Baltic German polymath (1795–1876)

Karl Eduard von Eichwald known as Karl Eichwald (Эдуард Иванович Эйхвальд, Eduard Ivanovich Eykhvald; 4 July 1795, in Mitau, Duchy of Courland and Semigallia – 10 November 1876, in Saint Petersburg) was a Baltic German geologist, physician, and naturalist, who lived his whole life in the Russian Empire.

==Career==

Eichwald was a Baltic German born at Mitau in Courland Governorate. He became a doctor of medicine and professor of zoology in Kazan in 1823; four years later professor of zoology and comparative anatomy at Vilnius; in 1838 professor of zoology, mineralogy and medicine at St. Petersburg; and finally, professor of palaeontology in the institute of mines in that city.
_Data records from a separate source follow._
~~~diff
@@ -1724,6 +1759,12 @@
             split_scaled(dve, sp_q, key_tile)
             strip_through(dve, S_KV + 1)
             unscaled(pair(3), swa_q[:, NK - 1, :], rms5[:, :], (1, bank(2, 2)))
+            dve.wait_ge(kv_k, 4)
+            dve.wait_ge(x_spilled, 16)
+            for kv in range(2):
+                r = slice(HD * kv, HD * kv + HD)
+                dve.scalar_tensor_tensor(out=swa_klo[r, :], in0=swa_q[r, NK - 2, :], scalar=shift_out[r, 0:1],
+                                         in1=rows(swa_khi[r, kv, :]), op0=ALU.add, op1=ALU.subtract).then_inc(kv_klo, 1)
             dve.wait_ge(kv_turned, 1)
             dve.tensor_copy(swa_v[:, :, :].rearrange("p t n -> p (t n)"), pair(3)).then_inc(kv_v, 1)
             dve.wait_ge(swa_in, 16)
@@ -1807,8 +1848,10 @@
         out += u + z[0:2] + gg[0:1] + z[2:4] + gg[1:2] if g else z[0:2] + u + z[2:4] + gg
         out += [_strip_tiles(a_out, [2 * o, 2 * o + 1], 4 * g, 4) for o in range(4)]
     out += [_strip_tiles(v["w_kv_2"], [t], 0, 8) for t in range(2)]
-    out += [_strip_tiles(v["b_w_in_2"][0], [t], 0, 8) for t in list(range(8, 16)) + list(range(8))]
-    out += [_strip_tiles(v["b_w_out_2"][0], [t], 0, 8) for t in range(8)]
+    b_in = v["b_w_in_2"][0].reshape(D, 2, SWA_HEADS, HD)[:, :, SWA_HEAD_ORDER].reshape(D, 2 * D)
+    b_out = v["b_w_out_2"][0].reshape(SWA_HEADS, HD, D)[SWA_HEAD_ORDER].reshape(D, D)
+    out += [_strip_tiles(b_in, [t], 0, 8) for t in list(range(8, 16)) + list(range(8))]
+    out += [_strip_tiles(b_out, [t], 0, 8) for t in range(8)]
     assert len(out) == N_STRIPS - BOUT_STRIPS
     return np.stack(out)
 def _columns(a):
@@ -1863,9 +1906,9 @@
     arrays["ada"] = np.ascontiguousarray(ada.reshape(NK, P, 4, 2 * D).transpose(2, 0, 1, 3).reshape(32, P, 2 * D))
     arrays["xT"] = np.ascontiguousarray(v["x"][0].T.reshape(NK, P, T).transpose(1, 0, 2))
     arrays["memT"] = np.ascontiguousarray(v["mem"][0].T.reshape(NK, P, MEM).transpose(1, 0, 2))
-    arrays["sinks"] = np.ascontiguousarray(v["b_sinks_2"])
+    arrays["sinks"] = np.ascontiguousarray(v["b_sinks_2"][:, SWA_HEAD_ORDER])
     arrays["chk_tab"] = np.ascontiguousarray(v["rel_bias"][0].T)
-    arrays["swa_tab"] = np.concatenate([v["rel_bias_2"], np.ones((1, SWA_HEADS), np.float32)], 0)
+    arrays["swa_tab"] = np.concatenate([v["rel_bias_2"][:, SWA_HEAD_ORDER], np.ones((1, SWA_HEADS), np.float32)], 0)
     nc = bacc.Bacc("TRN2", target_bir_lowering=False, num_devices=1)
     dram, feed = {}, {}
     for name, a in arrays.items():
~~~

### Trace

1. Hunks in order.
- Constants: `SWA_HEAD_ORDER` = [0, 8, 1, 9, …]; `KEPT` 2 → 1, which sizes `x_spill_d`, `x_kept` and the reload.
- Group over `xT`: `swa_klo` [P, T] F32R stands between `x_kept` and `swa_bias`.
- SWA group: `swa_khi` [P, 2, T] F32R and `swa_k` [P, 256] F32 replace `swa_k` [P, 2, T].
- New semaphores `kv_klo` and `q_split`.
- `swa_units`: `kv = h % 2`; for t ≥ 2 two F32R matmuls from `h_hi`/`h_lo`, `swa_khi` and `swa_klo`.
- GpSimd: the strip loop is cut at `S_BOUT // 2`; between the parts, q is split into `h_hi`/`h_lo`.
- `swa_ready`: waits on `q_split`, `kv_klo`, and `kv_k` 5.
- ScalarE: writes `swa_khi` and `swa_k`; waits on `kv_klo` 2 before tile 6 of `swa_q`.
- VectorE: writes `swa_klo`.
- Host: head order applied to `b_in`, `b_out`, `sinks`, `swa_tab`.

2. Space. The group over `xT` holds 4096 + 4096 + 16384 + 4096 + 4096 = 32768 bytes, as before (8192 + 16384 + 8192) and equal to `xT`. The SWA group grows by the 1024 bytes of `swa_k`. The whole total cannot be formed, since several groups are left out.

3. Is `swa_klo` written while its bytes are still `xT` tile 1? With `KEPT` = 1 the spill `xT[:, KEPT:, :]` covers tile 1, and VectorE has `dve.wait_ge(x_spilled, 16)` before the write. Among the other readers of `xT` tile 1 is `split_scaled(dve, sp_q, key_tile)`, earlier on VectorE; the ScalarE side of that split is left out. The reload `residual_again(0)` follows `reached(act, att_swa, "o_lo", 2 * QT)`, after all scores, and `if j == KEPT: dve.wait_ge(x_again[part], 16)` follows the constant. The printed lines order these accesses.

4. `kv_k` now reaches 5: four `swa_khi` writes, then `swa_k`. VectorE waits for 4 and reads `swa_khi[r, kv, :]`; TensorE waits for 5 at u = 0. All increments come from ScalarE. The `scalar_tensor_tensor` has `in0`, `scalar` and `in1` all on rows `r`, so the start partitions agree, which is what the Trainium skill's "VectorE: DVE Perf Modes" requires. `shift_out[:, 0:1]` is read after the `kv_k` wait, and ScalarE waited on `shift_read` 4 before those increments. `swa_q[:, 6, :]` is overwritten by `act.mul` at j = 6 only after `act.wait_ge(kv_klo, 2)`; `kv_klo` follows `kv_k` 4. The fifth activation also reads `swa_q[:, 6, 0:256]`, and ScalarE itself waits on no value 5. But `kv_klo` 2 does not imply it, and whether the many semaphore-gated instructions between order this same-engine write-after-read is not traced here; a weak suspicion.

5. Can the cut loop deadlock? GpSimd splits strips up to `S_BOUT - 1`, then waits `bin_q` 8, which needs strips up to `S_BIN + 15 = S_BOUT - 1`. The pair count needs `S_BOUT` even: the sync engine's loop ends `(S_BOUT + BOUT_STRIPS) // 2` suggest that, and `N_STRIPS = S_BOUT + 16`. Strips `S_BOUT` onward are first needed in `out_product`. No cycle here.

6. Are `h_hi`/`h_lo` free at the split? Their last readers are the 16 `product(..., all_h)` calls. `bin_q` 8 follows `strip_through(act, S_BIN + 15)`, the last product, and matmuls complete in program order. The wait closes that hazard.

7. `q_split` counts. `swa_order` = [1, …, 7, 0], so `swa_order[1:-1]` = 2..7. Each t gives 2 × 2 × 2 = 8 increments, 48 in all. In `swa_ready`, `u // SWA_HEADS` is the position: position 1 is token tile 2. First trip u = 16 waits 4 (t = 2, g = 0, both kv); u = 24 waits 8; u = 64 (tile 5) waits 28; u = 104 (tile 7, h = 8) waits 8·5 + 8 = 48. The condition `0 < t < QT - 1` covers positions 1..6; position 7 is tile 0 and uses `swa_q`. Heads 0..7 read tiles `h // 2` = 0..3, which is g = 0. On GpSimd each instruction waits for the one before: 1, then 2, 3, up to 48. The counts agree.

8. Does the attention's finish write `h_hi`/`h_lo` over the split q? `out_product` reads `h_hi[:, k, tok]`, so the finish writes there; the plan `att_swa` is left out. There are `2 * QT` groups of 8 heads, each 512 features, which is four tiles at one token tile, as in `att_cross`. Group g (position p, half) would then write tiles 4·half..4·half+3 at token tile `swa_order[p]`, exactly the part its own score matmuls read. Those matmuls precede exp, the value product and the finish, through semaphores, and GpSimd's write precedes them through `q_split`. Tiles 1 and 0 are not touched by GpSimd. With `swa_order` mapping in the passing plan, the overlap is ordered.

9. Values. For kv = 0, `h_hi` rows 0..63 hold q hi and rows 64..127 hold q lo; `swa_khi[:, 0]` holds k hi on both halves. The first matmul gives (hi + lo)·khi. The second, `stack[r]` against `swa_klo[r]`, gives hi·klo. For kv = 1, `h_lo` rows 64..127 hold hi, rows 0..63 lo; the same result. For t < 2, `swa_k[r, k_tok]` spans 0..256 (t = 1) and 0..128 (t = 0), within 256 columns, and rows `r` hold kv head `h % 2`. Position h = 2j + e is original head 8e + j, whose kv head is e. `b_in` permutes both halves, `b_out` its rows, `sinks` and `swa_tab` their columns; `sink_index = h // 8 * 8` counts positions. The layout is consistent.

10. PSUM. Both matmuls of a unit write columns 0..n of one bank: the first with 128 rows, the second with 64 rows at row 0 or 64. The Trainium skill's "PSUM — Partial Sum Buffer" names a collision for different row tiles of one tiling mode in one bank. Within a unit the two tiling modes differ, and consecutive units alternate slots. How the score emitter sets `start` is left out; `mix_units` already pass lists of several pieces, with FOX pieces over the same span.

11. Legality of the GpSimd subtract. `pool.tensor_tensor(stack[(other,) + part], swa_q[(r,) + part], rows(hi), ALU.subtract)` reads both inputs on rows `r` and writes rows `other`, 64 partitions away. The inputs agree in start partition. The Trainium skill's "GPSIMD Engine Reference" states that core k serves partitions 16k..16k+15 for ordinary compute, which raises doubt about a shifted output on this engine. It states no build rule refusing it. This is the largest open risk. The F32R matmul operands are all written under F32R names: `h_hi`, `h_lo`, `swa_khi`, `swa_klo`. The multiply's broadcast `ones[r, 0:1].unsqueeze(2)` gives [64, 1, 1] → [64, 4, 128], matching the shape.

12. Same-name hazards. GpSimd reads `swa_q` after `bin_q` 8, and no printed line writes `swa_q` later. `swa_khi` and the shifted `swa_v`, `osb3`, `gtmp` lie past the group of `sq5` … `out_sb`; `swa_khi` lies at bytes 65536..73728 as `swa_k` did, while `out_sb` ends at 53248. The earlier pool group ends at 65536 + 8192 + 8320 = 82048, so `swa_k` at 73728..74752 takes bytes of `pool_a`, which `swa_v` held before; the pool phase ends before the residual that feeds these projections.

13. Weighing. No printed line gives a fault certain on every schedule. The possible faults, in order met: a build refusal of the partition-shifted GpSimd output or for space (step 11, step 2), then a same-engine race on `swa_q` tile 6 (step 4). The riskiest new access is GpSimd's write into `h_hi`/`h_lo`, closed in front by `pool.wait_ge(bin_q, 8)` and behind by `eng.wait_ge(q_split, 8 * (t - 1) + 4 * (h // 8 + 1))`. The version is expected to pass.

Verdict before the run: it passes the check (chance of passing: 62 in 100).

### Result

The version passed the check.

He travelled much in the Russian Empire, and was a keen observer of its natural history and geology. He died at St. Petersburg.
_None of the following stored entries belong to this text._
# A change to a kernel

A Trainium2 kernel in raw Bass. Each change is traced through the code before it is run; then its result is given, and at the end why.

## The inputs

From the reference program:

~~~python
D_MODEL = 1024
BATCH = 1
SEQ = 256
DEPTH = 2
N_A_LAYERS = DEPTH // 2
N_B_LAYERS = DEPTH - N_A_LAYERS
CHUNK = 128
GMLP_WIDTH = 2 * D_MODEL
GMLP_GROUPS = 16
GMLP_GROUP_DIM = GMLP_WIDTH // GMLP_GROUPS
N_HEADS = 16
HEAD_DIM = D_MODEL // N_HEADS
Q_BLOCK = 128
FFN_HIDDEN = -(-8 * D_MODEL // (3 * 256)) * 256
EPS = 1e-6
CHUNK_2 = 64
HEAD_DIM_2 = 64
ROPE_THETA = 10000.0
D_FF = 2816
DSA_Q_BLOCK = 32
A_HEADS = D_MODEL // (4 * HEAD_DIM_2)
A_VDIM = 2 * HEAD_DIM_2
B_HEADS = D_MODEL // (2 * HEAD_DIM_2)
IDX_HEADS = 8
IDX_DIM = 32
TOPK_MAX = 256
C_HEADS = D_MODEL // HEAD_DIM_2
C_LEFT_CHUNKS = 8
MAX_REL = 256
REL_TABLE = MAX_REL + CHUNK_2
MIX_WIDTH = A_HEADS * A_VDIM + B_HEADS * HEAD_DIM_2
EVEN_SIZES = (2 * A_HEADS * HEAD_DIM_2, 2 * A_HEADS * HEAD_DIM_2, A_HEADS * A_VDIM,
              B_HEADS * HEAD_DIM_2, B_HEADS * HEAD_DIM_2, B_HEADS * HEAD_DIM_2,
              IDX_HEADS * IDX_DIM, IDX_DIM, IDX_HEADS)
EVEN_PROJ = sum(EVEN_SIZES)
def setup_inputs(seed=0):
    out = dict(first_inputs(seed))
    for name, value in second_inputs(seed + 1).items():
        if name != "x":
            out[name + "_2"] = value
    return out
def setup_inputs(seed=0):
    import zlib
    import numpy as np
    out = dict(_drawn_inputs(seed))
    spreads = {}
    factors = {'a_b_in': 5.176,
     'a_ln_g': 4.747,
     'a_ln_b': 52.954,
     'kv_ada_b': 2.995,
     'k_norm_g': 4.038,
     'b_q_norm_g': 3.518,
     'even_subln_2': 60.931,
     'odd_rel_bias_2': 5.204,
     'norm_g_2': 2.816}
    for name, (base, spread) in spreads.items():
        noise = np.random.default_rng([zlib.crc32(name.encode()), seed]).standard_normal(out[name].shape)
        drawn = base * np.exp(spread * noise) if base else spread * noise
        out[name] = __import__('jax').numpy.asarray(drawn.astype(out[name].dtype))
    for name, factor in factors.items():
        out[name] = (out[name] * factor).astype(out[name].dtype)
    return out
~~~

Eichwald was a supporter of Darwinism.

==Works==
His published works include Reise auf dem Caspischen Meere und in den Caucasus, 2 volumes (Stuttgart and Tübingen, 1834-1838); Die Urwelt Russlands (St Petersburg, 1840-1845); Le Lethaea Rossica, ou Paléontologie de la Russie, 3 volumes (Stuttgart, 1852-1868), with Atlases.

In the scientific field of herpetology he described several new species of reptiles.